Prompt. Each line of the records that holds the word "reference" should be copied out.
*** Opening Material shown ***
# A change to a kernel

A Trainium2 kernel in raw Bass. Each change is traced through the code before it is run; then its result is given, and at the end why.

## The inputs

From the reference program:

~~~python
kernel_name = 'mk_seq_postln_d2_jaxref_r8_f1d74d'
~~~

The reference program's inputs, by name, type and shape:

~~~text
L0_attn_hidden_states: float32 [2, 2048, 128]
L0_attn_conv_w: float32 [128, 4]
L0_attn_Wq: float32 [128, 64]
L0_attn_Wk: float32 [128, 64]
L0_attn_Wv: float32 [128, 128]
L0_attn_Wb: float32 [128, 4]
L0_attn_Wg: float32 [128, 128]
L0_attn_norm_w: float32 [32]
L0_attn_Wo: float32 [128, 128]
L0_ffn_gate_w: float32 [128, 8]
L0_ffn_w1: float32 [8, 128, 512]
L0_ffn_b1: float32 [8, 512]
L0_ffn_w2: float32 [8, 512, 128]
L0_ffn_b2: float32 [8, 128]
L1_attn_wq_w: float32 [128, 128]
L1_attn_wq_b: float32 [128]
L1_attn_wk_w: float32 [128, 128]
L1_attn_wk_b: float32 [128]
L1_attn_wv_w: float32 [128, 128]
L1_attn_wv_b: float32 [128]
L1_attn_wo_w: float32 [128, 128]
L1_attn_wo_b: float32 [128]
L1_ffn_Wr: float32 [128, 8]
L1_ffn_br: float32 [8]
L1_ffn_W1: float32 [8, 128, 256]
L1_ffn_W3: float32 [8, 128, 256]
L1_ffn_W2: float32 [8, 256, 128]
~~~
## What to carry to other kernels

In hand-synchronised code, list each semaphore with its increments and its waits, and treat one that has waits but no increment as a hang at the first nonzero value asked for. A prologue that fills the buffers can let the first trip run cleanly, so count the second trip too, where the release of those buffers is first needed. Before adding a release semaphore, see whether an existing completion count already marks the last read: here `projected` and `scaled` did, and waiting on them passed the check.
*** Closing Material shown ***
Solution for this problem.
From the reference program:
The reference program's inputs, by name, type and shape:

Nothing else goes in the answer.